The incidence of hypoxia during the peri-examination period (SpO2 ≤ 92%) was the primary endpoint. Kelly AM et al. suggested that SpO2 ≤ 92% was a valid indicator for screening for systemic hypoxia, although hypoxia is defined as SpO2 < 90%. Based on previous research [17, 18], the inclusion of elderly patients and 50% FiO2 in Groups C and H50, our study defined SpO2 ≤ 92% as hypoxia [19].

The following were secondary endpoints: (1) hypoxia-related indicators: incidence of SpO2 < 90%; incidence of severe hypoxia (SpO2 ≤ 85%); incidence of prolonged hypoxia (SpO2 ≤ 92% for 1 min); SpO2 1 min after anesthesia induction; (2) interventions used to treat hypoxia events; (3) patient’s overall condition and airway assessment; (4) general information about gastroscopy(duration, dose of propofol and wake-up time); (5) adverse events related to HFNC ventilation at 5 and 30 min postoperatively(airway injury or any barotrauma including pneumothorax, subcutaneous emphysema, etc.); and (6) any sedation-related adverse events(paradoxical response, nausea/vomit, reflux, airway obstruction, or choking).

The primary endpoint of this study was the incidence of SpO2 ≤ 92% during the peri-examination period. According to the preliminary test results, the incidence of SpO2 ≤ 92% during the peri-examination period was 33%, 15%, and 20% in Groups C, H100, and H50, respectively. According to PASS 11.0 (NCSS, LLC., Kaysville, UT, USA), with an error of 0.05 (two-tailed) and a power of 0.80, 294 patients were needed. Due to attrition, a total of 369 patients was finally identified (123 patients in each group).
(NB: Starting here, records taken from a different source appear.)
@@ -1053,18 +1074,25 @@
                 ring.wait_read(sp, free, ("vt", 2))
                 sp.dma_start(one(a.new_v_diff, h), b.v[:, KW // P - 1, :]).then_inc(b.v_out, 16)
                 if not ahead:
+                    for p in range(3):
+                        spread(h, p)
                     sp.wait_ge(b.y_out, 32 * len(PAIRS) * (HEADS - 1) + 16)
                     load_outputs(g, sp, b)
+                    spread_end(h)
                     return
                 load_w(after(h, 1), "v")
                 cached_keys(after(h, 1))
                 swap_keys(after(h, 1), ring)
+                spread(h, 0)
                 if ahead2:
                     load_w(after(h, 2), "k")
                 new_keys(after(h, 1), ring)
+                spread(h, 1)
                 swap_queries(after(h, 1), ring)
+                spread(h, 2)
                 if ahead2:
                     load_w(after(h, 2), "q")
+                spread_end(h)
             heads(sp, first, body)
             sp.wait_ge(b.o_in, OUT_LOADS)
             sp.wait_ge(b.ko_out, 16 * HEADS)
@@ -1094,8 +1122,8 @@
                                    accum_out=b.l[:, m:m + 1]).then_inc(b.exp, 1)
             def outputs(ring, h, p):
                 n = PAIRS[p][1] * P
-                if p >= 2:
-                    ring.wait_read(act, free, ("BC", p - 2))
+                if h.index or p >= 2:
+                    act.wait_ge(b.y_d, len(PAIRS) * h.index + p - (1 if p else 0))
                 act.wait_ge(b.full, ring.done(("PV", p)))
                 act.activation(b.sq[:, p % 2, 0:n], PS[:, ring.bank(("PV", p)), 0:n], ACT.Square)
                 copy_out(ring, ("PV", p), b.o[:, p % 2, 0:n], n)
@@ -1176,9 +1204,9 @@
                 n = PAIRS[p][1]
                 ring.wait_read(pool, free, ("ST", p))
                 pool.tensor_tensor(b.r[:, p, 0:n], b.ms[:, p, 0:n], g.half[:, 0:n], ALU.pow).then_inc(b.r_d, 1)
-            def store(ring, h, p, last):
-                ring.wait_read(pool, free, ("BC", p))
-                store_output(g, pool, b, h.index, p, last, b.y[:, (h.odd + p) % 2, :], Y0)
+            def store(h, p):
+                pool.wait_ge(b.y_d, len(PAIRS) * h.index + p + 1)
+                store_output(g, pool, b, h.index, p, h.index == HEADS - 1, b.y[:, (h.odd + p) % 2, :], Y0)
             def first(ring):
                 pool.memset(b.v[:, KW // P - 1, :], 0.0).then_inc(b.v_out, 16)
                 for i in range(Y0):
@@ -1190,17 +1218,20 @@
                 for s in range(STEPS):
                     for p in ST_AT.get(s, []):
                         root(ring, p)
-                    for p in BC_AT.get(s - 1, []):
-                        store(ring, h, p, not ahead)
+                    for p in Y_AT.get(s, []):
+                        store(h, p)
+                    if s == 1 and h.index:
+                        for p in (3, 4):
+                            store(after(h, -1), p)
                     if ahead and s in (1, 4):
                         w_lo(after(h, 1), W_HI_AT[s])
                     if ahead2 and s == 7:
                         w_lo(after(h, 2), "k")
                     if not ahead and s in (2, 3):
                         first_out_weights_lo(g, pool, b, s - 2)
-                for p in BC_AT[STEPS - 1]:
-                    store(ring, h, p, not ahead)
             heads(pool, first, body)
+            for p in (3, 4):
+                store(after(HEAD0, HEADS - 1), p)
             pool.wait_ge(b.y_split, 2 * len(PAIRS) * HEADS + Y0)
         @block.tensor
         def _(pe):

SPSS software (version 24.0; SPSS, Inc., Chicago, IL, USA) was used for the statistical analysis. We performed the Shapiro-Wilk test and Levene’s test on all continuous variables. According to the test results, the data are expressed as the means ± standard deviations or medians [interquartile ranges]. The normally distributed measurement data (dose of propofol) were compared between groups by one-way ANOVA, and the LSD method was further used for multiple comparison. Measurement data with skewed distribution (duration, wake-up time, median 1 min after induction of anesthesia SpO2) were compared between groups using the rank sum test, and Dunn’s method was used for multiple comparisons. We compared the incidence of hypoxia and sedation-related adverse events between groups with a chi-square test or Fisher’s exact test, and the P value of the multiple comparison was corrected by the Bonferroni method. Statistical significance was set at P < 0.05.